Case Support: Practical Applications of GLM-PC
To better understand the capabilities of GLM-PC, here are some specific application cases:
-
Automatic Sending of WeChat Greetings: Users can tell GLM-PC, “Send New Year greetings to all members of the ‘Night Owl Test’ group on WeChat.” GLM-PC will gradually break down the task, generate a detailed thought chain, and ultimately complete the sending automatically.

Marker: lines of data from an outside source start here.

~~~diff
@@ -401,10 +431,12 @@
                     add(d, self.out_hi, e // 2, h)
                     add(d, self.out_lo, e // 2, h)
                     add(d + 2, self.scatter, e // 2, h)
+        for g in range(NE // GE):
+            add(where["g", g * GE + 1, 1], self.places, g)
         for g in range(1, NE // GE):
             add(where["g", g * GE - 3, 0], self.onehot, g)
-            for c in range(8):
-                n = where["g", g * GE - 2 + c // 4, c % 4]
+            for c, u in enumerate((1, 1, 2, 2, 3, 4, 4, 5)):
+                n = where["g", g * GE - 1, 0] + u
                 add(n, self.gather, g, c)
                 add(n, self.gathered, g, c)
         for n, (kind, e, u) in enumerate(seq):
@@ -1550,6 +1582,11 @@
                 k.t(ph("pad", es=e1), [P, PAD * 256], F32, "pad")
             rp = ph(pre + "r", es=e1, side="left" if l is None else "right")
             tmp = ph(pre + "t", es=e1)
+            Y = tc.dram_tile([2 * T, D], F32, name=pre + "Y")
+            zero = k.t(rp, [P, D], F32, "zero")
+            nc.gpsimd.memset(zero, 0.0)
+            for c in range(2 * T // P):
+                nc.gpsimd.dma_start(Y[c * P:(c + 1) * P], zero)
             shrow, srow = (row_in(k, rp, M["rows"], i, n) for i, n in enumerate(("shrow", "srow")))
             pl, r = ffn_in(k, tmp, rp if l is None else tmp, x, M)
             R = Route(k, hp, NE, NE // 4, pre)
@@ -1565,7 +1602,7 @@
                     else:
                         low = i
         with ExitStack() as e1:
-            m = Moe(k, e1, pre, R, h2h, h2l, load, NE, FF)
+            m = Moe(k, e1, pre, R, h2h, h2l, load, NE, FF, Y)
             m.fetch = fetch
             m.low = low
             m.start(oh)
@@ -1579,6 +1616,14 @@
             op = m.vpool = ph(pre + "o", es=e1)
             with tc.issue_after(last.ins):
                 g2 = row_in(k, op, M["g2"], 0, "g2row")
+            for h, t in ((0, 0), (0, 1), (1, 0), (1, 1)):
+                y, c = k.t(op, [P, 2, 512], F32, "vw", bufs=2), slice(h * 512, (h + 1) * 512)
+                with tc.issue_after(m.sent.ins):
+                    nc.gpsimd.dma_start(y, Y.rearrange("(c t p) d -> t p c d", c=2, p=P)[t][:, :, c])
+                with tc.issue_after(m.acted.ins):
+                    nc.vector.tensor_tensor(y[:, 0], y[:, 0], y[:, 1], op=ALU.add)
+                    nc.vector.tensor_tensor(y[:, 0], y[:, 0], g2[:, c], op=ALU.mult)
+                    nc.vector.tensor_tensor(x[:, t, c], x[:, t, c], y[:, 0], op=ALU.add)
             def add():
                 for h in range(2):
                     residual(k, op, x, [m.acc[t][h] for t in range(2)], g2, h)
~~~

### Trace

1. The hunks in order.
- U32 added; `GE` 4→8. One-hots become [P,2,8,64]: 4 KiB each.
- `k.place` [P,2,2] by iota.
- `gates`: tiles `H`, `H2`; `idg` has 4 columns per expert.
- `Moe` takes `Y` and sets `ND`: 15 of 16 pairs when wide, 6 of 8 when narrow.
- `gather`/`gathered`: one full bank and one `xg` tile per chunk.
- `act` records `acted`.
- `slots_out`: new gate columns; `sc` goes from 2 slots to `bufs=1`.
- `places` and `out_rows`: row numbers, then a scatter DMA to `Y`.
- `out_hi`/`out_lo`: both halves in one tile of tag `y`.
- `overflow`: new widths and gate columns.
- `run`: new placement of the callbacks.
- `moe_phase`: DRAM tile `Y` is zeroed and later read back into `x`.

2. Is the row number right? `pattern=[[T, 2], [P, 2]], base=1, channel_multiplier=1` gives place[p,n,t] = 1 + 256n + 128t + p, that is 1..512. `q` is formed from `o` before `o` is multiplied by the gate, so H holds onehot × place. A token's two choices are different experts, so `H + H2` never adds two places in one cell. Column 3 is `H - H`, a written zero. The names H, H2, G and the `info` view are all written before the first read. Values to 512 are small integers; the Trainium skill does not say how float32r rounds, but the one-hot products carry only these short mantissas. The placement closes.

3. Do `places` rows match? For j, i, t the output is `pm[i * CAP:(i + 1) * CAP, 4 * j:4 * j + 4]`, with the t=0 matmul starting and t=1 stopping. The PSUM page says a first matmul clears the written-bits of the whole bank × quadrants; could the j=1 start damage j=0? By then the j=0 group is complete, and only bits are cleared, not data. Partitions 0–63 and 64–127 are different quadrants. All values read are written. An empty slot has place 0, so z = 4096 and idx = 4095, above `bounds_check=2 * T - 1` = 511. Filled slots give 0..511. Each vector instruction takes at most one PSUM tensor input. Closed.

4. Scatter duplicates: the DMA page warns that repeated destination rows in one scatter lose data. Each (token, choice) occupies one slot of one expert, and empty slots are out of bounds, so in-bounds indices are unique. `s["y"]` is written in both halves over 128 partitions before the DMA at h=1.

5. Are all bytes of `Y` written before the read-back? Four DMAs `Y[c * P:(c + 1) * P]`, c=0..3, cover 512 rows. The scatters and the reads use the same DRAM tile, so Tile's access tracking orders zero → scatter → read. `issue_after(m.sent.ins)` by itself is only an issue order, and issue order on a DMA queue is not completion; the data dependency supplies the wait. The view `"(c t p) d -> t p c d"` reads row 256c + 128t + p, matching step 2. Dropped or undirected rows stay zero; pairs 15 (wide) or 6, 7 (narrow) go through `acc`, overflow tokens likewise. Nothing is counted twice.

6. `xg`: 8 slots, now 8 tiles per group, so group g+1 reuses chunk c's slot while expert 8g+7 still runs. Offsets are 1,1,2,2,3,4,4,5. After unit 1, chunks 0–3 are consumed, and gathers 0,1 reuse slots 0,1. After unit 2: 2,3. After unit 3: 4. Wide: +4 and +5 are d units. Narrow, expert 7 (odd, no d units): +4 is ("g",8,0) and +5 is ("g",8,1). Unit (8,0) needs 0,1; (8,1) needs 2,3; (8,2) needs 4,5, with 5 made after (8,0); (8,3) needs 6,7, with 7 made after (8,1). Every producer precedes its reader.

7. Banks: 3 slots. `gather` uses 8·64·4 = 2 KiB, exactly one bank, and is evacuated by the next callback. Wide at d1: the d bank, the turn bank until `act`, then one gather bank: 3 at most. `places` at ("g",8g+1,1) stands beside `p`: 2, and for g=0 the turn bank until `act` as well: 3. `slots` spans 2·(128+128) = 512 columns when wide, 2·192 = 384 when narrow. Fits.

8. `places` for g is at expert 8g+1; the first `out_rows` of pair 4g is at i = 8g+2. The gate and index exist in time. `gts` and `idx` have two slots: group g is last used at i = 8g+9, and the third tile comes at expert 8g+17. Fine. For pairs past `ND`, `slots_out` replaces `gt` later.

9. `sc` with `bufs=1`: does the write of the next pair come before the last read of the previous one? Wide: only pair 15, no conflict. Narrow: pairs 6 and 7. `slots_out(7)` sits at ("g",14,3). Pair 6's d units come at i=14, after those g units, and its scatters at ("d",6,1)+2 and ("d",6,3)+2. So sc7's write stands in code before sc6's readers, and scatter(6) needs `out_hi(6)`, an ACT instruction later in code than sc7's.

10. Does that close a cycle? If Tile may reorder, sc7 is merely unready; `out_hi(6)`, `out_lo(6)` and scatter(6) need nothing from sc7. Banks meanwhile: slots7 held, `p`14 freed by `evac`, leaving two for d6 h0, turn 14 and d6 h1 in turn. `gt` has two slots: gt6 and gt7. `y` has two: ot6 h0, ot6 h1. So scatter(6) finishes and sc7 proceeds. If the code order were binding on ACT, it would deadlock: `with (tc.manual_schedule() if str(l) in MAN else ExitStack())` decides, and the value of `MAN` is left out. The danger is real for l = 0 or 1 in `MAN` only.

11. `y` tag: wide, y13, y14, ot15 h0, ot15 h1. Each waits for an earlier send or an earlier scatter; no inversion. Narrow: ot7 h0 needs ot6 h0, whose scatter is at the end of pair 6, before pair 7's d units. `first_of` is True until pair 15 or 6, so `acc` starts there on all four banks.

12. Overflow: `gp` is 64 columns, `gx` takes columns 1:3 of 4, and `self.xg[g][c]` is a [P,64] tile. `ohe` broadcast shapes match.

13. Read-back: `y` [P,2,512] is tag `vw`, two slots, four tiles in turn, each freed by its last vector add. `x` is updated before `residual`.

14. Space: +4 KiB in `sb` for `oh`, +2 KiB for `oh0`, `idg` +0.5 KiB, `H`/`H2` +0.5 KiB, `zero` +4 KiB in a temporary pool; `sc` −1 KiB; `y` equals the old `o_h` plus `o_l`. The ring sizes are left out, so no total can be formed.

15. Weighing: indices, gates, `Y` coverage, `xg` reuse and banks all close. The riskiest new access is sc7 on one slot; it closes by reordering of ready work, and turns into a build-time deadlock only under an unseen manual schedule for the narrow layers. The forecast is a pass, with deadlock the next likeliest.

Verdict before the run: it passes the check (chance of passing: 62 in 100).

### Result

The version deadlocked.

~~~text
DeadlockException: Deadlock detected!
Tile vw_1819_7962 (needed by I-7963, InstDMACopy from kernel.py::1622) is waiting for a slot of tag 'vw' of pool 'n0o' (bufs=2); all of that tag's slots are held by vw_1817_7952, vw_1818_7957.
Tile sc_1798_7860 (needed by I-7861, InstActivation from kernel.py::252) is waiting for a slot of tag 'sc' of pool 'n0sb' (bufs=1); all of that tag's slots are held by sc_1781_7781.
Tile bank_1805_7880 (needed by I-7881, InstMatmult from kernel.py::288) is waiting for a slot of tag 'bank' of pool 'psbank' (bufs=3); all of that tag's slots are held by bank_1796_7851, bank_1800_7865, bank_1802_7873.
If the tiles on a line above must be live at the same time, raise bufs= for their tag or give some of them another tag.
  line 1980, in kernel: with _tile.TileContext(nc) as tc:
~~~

Each group member receives a customized greeting, with different content.
-
Cross-Platform Search and Organization: Users can ask GLM-PC, “Search for Spring Festival customs on Xiaohongshu, get the top three images and text introductions, expand them into an article, and save it to a Word file on the desktop.” GLM-PC will automatically open Xiaohongshu, search for relevant content, organize the information, generate the article, and ultimately save it to the specified location.
-
Automatic Meeting Scheduling: Users can tell GLM-PC, “Schedule a meeting for 3 PM tomorrow and send meeting invitations to relevant personnel.” GLM-PC will automatically open the calendar, schedule the meeting time, and send invitation emails to specified personnel.
-
Cross-APP Price Comparison: Users can request GLM-PC, “Compare prices for the iPhone 15 on Taobao and JD, and save the results to an Excel file.” GLM-PC will automatically open both e-commerce platforms, search for the specified product, compare prices, and organize the results, ultimately saving them to an Excel file.
These cases demonstrate the powerful capabilities of GLM-PC in practical applications, enhancing work efficiency and providing great convenience to users.
Official Product Website
If you are interested in GLM-PC, you can visit the official website of Zhizhu AI for more information and to download the experience:
-
GLM-PC Official Website: https://cogagent.aminer.cn/home -
AutoGLM Official Website: https://agent.aminer.cn/
The Power of China in the Era of AI Agents
The launch of GLM-PC not only showcases China’s strong capabilities in the AI field but also demonstrates how AI Agents are transitioning from science fiction to reality. Zhizhu AI has successfully created an AI Agent that can think and operate like a human through the combination of multimodal perception and code thinking. This technological breakthrough not only changes how we interact with machines but also opens up new possibilities for future AI applications.
2025 is destined to be the “year of AI Agents.” In this global AI competition, China has already taken the lead. The emergence of GLM-PC not only reveals the potential of AI Agents but also fills us with anticipation for the future. As Zhizhu AI has shown, the era of AI Agents has arrived, and China is leading this transformation.